Acoustic gunshot sensors that have been installed in American cities to detect rogue shooters have been shown to help victims make their way to nearby hospitals sooner than they otherwise would have done.

The effectiveness of the technology for saving lives had not been studied until surgeons at the University of California started looking at the data.

“Our key finding was that the use of these acoustic gunshot sensors showed promise as a system that may benefit gunshot victims,” said lead study author Magdalene A. Brooke.

Gunshot sensor technology involves sensors, essentially microphones, mounted on buildings and utility poles.

These sensors detect the sound waves of a gunshot, and software calculates input from several sensors to triangulate its location with a margin of error of about 25 metres. The system can distinguish between single and multiple gunshots, and can differentiate gunshots from fireworks and other sounds that may activate it.

The idea is to detect gunshots that go unreported and provide responders with more accurate information on the point of origin than they can glean from citizens’ calls.

About 90 US cities have this technology, and Oakland’s system has been in place since 2006. Fewer than 20 per cent of shots fired are reported to police, the study authors stated.

The research into the technology comes at a particularly pertinent time, just weeks after a shooting in Las Vegas killed over 50 people and injured more than 500. It was also the 273rd mass shooting that the US had experienced in 2017 according to the Gun Violence Archive, amounting to almost one a day.

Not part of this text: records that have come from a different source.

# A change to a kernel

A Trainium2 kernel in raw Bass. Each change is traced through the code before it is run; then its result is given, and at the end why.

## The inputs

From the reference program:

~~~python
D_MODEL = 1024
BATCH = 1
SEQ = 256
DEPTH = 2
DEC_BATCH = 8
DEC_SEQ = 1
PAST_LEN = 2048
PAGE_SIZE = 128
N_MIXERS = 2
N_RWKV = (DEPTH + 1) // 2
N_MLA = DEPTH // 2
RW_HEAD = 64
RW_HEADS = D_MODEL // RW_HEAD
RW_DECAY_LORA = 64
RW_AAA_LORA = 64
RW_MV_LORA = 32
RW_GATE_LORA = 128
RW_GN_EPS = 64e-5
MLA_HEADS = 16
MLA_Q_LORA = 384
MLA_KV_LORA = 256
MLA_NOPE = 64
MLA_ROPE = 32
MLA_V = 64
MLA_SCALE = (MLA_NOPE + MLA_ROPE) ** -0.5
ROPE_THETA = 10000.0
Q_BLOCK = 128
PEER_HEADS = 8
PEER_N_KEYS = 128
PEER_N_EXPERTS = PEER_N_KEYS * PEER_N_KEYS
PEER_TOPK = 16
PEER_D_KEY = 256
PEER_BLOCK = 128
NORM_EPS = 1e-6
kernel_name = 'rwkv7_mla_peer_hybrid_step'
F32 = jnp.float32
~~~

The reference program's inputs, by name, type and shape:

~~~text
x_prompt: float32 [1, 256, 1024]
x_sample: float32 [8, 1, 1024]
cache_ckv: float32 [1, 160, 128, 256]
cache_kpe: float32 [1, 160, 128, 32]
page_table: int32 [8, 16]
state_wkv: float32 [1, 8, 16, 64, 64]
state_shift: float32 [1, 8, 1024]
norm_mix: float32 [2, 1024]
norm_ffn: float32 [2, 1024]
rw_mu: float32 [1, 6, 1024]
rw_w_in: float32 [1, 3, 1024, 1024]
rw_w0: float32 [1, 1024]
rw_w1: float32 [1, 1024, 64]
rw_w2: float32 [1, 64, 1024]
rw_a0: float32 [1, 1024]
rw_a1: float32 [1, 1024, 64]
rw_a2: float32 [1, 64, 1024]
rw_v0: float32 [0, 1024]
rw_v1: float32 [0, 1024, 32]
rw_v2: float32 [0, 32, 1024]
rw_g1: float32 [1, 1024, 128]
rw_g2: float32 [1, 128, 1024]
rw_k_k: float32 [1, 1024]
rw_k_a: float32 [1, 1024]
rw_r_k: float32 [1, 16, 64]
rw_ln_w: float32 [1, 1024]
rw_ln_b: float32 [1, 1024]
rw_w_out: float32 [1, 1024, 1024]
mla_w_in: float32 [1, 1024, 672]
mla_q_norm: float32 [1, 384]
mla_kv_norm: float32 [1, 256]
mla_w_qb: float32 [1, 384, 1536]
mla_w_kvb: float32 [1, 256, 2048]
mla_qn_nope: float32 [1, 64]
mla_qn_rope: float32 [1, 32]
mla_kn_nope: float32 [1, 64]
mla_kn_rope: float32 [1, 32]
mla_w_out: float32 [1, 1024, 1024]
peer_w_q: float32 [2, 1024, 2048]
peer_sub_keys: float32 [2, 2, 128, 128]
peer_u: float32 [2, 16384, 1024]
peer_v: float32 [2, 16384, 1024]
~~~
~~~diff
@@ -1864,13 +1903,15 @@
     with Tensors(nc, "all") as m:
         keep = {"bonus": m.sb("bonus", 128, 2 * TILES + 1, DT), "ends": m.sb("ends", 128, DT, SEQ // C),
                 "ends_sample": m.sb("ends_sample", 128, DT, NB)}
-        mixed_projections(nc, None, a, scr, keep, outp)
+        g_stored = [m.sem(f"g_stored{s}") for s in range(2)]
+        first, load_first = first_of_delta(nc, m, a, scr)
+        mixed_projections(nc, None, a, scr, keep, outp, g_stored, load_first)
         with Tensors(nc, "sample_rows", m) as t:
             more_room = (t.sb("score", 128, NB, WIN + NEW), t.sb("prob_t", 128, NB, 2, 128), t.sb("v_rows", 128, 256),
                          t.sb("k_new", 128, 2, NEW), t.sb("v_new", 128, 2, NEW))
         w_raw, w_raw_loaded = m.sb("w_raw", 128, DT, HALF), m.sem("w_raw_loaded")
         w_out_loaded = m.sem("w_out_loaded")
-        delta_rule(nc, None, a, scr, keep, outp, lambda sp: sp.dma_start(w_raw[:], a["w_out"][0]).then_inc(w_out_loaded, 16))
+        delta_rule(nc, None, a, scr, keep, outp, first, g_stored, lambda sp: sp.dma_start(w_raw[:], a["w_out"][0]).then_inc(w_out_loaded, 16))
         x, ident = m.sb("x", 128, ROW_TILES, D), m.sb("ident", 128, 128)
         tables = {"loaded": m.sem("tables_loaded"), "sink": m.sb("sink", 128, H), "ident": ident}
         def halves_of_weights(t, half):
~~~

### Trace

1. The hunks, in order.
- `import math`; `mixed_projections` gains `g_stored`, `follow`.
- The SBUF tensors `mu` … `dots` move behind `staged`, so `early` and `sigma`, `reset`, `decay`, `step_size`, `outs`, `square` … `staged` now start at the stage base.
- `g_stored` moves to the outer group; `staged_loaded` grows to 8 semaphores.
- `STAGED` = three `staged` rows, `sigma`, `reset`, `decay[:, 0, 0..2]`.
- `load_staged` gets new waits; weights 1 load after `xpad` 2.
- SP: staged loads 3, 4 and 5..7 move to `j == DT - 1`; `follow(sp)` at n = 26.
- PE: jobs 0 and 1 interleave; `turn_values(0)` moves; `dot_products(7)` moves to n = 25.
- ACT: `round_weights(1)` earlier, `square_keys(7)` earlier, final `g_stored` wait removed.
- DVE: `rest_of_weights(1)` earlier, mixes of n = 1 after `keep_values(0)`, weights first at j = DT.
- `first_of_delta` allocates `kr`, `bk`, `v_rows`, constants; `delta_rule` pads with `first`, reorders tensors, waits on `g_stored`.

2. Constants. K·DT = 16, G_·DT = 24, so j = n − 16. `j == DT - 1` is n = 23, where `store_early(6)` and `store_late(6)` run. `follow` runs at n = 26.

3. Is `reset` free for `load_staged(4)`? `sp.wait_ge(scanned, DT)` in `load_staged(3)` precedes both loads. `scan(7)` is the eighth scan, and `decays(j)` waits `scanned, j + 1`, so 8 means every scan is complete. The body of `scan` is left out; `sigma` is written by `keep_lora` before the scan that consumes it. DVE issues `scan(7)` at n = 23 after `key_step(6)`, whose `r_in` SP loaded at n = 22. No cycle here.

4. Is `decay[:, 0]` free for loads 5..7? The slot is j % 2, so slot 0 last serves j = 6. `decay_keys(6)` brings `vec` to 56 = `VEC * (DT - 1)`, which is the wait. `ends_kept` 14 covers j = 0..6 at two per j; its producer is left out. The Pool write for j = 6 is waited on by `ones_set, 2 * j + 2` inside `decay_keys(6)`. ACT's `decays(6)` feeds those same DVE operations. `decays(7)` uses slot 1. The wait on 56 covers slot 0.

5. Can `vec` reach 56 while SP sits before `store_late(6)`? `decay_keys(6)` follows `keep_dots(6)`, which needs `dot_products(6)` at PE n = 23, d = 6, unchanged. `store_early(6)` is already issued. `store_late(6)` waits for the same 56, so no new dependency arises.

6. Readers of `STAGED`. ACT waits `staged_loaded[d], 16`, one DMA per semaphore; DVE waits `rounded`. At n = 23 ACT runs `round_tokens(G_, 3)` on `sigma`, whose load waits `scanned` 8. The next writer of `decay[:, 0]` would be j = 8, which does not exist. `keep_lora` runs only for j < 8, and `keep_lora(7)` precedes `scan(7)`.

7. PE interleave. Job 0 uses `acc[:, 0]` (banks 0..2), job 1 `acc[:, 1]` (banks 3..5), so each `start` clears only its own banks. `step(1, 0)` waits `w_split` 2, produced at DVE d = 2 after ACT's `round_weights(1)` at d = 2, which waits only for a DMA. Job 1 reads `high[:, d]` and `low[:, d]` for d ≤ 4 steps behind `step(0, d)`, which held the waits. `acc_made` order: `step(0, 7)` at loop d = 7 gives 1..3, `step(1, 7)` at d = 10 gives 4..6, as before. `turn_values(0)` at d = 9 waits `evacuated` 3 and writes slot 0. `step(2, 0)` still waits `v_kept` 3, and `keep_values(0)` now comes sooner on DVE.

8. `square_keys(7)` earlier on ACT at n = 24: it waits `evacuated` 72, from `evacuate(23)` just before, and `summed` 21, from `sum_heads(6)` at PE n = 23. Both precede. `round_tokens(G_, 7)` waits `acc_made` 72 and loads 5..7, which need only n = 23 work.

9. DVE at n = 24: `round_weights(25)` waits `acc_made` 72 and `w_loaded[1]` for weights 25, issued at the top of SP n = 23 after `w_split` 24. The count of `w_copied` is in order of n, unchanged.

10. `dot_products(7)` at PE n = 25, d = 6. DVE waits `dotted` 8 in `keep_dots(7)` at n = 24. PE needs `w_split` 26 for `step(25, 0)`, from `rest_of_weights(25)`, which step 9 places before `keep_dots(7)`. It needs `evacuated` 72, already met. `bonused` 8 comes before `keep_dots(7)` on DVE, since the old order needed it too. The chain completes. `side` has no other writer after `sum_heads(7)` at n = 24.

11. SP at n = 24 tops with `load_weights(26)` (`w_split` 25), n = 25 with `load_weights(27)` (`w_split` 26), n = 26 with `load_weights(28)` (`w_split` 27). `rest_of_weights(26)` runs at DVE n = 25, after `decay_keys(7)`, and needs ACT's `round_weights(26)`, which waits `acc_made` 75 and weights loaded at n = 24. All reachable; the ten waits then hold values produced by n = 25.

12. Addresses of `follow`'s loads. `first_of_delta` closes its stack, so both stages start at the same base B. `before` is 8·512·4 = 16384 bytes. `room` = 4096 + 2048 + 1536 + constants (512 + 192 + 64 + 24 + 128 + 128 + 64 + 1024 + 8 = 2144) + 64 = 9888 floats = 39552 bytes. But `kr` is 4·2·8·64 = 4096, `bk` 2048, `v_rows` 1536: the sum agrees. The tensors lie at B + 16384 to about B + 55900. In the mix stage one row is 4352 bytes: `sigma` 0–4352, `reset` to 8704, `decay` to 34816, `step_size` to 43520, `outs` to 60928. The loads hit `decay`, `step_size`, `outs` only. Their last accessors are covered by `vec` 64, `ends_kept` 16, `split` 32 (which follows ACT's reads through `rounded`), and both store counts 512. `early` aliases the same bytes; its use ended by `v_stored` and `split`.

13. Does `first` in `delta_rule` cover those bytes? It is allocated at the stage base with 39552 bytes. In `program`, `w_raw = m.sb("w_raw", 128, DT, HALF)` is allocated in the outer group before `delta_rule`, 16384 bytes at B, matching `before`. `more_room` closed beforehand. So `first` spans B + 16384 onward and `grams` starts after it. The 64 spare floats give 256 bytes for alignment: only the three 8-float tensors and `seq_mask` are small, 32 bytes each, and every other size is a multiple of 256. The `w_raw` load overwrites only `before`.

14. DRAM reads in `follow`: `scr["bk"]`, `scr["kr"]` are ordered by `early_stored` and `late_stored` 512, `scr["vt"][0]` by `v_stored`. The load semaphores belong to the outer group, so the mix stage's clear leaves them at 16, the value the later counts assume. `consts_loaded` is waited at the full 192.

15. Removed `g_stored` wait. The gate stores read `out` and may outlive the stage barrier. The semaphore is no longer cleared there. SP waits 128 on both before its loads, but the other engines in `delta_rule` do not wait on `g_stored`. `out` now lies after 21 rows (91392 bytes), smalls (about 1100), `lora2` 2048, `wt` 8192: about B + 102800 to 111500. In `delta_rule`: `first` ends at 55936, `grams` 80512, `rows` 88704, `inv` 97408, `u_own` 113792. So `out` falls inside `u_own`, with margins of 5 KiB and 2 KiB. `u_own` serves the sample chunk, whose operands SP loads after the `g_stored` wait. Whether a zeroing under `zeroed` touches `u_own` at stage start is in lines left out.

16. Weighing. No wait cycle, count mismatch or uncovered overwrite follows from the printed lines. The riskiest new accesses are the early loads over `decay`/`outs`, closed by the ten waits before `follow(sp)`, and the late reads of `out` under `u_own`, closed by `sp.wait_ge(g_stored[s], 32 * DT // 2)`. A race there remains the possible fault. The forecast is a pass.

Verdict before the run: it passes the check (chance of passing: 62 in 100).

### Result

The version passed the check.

The researchers analysed cases of 731 gunshot victims, 192 (26 per cent) of whom were identified with acoustic sensor technology.

Compared to shooting victims identified with conventional policing methods, sensor-related patients were more likely to be female (20.8 per cent vs 12.8 per cent), have higher injury severity scores (13.8 per cent vs 10.7 per cent), spend more days on mechanical ventilation (1.2 days vs 0.7 days) and more time in the hospital (8.4 days vs 5.7 days).

They were also more likely to need an operation (44.8 per cent vs. 35.6 per cent), although the difference in mortality was not statistically significant: 12 per cent for sensor-related victims and 10.2 per cent for others.

“We found that gunshot victims whom we could connect to a gunshot sensor activation experienced decreased prehospital time and emergency medical service on-scene times compared with those who were presumably discovered due to standard policing methods,” Brooke said.

“These patients also experienced a similar mortality to the control group despite having higher injury severity scores, suggesting that this method of alerting police may lead to better than expected outcomes.”

The sensor technology does not necessarily change the way trauma centres receive notification of gunshot victims, Brooke said, but she added, “our study shows that the use of gunshot sensor technology by police may help paramedics treat and transport these patients to the hospital more rapidly”.

In July researchers from the University of Granada, Spain, demonstrated a smart computer system that can detect when a gun is drawn in real-time using video footage.